Namun ketika peserta menjalani pemindaian otak untuk melihat materi abu-abu dan struktur otak lain yang dapat dipengaruhi oleh penggunaan alkohol, para peminum berat memiliki volume materi abu-abu yang lebih kecil di berbagai area otak dibandingkan dengan kelompok peminum ringan.
Secara khusus, area tersebut dikenal sebagai korteks cingulate anterior bilateral, korteks orbitofrontal dan frontopolar kanan, girus temporal superior kanan, dan korteks insular kanan.
Bagian depan otak, yang membantu manusia merencanakan dan mengambil keputusan, terus berkembang hingga manusia mencapai usia awal 20-an, kata Samantha Brooks, dosen di Universitas Cape Town di Afrika Selatan yang mempelajari dampak alkohol pada remaja.
Selama periode perkembangan otak ini, remaja berada dalam “jendela kerentanan” di mana mereka lebih mungkin mengembangkan masalah penggunaan narkoba, kata Brooks, yang tidak terlibat dalam penelitian ini.
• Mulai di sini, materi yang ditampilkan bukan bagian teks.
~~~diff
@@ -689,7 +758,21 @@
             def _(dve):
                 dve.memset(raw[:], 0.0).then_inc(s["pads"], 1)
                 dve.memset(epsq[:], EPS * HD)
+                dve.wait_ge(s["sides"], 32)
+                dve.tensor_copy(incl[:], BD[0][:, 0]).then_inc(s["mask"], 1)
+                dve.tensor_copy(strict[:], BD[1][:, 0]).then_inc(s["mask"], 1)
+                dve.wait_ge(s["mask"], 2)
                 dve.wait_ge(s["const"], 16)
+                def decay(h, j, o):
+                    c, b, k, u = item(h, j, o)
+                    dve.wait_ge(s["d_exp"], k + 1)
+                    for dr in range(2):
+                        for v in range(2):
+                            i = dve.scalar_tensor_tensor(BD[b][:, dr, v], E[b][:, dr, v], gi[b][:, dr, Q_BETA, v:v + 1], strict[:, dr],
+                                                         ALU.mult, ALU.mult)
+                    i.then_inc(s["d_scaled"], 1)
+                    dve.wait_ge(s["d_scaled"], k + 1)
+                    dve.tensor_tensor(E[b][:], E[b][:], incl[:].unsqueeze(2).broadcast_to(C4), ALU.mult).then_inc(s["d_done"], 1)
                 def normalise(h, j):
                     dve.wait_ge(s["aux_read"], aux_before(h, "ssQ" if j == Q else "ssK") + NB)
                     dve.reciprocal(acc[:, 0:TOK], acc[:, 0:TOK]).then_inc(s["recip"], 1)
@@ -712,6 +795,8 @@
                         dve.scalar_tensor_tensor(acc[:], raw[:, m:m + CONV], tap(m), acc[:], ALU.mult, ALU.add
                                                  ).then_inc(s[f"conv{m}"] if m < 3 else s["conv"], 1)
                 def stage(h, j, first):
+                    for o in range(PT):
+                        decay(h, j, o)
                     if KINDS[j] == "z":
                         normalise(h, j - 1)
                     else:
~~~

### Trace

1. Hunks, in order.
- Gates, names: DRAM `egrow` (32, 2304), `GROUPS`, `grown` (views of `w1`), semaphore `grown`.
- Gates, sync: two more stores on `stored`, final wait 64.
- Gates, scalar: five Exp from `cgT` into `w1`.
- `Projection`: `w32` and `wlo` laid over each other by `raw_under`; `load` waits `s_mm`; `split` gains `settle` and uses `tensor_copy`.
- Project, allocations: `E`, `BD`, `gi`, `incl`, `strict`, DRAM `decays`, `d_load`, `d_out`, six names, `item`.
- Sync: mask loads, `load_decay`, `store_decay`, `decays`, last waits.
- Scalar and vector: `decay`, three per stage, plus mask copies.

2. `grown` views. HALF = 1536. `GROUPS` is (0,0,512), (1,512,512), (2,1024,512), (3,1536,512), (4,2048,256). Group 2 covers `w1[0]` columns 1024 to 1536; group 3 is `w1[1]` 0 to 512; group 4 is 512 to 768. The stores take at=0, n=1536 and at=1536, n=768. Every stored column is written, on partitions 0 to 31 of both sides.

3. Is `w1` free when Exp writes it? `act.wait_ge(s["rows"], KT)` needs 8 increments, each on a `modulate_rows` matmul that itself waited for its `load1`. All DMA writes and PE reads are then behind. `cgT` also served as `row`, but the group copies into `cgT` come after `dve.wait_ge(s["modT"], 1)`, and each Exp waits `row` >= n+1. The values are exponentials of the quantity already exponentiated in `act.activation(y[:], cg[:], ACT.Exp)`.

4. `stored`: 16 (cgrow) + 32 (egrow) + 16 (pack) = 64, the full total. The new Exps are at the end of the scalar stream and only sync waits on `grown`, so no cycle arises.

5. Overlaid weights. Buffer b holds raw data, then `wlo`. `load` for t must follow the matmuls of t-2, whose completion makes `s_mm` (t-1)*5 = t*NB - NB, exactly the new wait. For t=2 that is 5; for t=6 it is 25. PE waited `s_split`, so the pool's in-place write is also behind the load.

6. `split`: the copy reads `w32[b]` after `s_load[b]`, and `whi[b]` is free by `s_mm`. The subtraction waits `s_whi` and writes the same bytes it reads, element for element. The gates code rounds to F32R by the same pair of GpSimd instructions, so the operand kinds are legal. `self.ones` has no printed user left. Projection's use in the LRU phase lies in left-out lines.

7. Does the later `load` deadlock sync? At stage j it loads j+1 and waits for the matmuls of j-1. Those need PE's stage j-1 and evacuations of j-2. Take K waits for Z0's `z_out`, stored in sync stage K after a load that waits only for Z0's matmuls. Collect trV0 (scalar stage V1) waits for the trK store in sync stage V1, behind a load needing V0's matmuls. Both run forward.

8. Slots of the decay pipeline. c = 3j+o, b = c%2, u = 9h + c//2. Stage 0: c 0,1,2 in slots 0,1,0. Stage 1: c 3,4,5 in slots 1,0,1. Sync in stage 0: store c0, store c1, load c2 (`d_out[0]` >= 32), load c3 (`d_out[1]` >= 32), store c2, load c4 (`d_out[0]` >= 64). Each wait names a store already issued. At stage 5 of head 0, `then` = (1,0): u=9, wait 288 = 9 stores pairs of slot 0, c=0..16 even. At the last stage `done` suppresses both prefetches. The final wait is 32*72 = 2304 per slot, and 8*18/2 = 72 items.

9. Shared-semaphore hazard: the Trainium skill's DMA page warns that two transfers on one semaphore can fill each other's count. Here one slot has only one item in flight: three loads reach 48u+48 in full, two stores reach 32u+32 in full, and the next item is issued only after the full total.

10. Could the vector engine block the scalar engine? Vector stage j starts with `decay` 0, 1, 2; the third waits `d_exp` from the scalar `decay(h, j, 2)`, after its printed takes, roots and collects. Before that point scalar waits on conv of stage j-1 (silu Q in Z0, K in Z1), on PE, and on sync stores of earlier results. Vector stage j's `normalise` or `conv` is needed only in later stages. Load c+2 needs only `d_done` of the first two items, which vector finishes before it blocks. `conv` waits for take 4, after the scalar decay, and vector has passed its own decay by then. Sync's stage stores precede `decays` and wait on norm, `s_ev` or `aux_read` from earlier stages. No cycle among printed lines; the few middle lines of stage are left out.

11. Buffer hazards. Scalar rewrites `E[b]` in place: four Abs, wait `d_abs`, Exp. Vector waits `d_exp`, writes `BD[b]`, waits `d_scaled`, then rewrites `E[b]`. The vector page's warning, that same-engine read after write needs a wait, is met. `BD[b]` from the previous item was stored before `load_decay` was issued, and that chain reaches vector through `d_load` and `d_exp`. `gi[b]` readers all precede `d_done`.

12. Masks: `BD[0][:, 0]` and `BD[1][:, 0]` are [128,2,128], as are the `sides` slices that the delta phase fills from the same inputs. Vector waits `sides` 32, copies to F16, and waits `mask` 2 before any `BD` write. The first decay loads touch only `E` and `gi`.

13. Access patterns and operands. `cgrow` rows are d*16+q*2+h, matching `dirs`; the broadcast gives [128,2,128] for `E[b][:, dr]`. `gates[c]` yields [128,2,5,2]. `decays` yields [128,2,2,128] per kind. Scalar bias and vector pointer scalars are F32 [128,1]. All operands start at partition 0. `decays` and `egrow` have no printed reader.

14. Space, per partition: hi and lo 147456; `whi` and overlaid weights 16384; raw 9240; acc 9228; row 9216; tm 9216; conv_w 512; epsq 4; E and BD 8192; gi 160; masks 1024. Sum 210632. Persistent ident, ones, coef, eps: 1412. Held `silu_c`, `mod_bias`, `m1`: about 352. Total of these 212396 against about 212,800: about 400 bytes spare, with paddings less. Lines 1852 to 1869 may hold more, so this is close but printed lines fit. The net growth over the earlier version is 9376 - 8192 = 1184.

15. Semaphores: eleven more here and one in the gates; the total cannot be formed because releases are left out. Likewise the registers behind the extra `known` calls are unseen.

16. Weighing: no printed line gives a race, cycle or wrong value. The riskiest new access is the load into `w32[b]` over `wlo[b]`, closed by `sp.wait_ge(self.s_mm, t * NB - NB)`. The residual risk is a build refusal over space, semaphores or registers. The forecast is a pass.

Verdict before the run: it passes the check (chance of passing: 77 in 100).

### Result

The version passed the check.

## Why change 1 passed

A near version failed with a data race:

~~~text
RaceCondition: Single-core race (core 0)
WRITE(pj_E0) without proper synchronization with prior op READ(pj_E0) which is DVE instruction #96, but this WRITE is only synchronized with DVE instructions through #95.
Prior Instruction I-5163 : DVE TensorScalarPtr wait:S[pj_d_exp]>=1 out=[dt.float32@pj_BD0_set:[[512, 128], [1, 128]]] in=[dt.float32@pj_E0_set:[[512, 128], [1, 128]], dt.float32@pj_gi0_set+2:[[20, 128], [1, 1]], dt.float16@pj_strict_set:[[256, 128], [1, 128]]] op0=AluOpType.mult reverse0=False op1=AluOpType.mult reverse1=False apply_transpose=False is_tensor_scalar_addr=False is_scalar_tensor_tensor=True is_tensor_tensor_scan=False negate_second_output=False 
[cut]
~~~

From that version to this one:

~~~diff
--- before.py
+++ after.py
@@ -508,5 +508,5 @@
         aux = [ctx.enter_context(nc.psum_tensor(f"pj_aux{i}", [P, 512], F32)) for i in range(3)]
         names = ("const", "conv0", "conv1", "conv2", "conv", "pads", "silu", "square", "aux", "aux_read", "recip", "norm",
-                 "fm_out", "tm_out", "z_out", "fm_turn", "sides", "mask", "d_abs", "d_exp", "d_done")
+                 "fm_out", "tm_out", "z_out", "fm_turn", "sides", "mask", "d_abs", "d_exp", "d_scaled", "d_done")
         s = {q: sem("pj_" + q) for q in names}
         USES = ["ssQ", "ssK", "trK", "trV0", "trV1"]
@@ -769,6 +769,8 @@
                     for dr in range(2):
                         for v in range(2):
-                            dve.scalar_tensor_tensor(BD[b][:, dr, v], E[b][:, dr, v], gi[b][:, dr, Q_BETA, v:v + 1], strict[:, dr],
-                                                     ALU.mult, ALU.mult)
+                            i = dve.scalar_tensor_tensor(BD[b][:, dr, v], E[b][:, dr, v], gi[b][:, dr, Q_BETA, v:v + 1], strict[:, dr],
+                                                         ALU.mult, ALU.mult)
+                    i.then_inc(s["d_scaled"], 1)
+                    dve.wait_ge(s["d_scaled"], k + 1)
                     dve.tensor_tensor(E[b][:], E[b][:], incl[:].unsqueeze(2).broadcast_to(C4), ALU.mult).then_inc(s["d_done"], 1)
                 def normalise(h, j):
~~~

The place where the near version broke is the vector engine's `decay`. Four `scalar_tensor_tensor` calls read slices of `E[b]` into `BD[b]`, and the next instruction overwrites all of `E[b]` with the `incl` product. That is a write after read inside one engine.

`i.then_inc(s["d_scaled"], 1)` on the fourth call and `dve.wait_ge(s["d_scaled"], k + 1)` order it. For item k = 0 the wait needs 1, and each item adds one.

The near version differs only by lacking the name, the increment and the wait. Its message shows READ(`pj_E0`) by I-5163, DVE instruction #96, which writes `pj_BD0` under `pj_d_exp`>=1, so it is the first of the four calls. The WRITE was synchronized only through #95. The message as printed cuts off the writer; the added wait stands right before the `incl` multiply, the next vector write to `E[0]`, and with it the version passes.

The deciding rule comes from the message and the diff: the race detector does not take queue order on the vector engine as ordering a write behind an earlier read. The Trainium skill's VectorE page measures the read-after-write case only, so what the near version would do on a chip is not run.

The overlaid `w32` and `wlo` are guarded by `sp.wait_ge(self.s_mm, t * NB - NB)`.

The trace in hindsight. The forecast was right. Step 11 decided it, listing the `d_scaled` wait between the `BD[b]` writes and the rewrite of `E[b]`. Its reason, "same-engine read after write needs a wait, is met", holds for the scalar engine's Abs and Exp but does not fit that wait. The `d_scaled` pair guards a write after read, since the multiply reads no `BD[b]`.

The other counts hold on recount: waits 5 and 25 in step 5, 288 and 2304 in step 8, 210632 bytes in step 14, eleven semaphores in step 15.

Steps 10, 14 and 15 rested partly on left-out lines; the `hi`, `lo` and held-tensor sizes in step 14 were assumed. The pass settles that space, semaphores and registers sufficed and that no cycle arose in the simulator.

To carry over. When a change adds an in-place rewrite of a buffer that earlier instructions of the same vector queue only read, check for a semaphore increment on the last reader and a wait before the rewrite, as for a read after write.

Selain itu, jika remaja banyak minum alkohol pada masa sensitif ini, mereka dapat menyebabkan kerusakan pada otak yang memperburuk kebiasaan minum mereka dan menyebabkan perilaku bermasalah lainnya, seperti bolos sekolah atau melakukan hubungan seks yang tidak aman, kata Brooks.
“Orang tua dan guru harus mewaspadai jendela kerentanan selama masa remaja, dan mencari bantuan sedini mungkin, untuk mencegah kerusakan yang lebih serius pada otak,” kata Brooks melalui email.
Menghentikan penggunaan alkohol dapat meningkatkan volume materi abu-abu jika dilakukan sejak dini, kata Heikkinen. “Namun, ketika penggunaan alkohol berlanjut dalam jangka waktu lama, beberapa perubahan struktural menjadi tidak dapat diubah,” Heikkinen memperingatkan.
“Masa remaja sangat penting untuk perkembangan otak, dan alkohol dapat mengacaukan proses ini,” kata Heikkinen.